If the enthusiasm and commitment of those involved were a guarantee of success, then Wandsworth Jobcentre Plus would have a fine chance of moving the London borough’s drug users into treatment and onto employment without too many hitches (cover story, page 6). Their welcome for the new employment minister on his visit last week seemed a heartfelt one – reciprocated by several hours of Jim Knight’s time and interest – and the climate was reflective of successful partnership working and optimism that the resources poured into these welfare reforms would bring those who felt they were reaching a dead end a host of new opportunities.
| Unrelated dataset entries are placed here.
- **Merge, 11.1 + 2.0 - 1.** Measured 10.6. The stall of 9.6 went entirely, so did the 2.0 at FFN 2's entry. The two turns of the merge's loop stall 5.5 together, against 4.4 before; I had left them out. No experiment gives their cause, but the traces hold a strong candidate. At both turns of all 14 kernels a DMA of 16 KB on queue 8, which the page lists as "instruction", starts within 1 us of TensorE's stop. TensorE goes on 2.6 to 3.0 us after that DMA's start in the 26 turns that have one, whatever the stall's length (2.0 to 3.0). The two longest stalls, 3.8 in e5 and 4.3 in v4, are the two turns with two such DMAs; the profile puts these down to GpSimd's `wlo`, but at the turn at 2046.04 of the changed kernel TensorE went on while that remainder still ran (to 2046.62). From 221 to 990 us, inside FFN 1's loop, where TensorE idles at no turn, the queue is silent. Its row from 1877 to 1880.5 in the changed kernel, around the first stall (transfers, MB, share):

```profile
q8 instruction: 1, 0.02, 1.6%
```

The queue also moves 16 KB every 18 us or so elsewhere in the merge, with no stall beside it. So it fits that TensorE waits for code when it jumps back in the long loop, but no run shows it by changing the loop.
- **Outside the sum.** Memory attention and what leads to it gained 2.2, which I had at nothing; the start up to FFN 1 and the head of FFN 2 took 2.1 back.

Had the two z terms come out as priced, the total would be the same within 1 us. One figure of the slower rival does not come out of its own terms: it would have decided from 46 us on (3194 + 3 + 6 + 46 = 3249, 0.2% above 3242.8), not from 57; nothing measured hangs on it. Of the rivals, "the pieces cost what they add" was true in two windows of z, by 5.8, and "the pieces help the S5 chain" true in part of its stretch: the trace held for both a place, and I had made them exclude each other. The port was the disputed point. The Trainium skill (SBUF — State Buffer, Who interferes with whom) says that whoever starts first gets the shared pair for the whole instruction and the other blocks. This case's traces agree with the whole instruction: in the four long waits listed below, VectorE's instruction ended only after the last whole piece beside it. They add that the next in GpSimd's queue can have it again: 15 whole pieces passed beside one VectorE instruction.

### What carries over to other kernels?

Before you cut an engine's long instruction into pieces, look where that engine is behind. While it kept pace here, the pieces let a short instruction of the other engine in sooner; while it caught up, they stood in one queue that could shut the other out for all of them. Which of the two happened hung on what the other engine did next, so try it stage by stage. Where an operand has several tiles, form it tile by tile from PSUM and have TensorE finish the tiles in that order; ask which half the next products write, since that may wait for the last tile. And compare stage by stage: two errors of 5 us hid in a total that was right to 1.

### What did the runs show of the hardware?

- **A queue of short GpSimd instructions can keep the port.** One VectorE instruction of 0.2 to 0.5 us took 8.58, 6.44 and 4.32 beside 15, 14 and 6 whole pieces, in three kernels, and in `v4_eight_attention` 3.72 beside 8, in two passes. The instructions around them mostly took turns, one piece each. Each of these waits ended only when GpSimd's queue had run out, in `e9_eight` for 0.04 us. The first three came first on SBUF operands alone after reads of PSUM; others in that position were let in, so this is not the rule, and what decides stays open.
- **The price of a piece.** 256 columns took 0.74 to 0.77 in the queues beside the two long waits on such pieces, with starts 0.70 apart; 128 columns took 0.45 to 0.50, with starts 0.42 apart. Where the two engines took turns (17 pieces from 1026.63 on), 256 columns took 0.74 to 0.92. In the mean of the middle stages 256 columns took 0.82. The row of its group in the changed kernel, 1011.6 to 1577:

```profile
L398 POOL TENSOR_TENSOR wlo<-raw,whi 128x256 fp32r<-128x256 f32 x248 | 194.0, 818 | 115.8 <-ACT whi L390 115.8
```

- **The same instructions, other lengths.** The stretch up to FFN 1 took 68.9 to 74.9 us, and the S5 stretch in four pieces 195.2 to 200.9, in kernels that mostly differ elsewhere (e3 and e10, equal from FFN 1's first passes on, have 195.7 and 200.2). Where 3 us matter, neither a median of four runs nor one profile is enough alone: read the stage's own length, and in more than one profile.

As everyone knows, the announcement of welfare proposals was not universally welcomed and there has been widespread concern about introducing a punitive system that would only intensify stigma and drive people further away from treatment. With this in mind, it was particularly interesting to talk to drugs coordinators, newly in place as part of the Department of Health’s drive to ‘build a pathway between Jobcentre Plus and drugs partnerships’. The initiative was working well for them so far, with plenty of information being exchanged to raise awareness of the services and support on offer to clients from all sides. But there was a strong undercurrent of caution to these positive discussions. Those I talked to qualified their predictions of successful outcomes by saying voluntary admission of drug use was essential – and that introducing probing assessments and obligatory referral could destroy the good progress so far. These are the people working in the thick of it, experienced in working with drug and alcohol clients, who are also used to liaising with the huge range of relevant stakeholders.
The employment minister is new in post and despite some tough talking, he is keen to show he is listening to feedback – he has promised to take comments and concerns back to colleagues in government. I hope he keeps listening.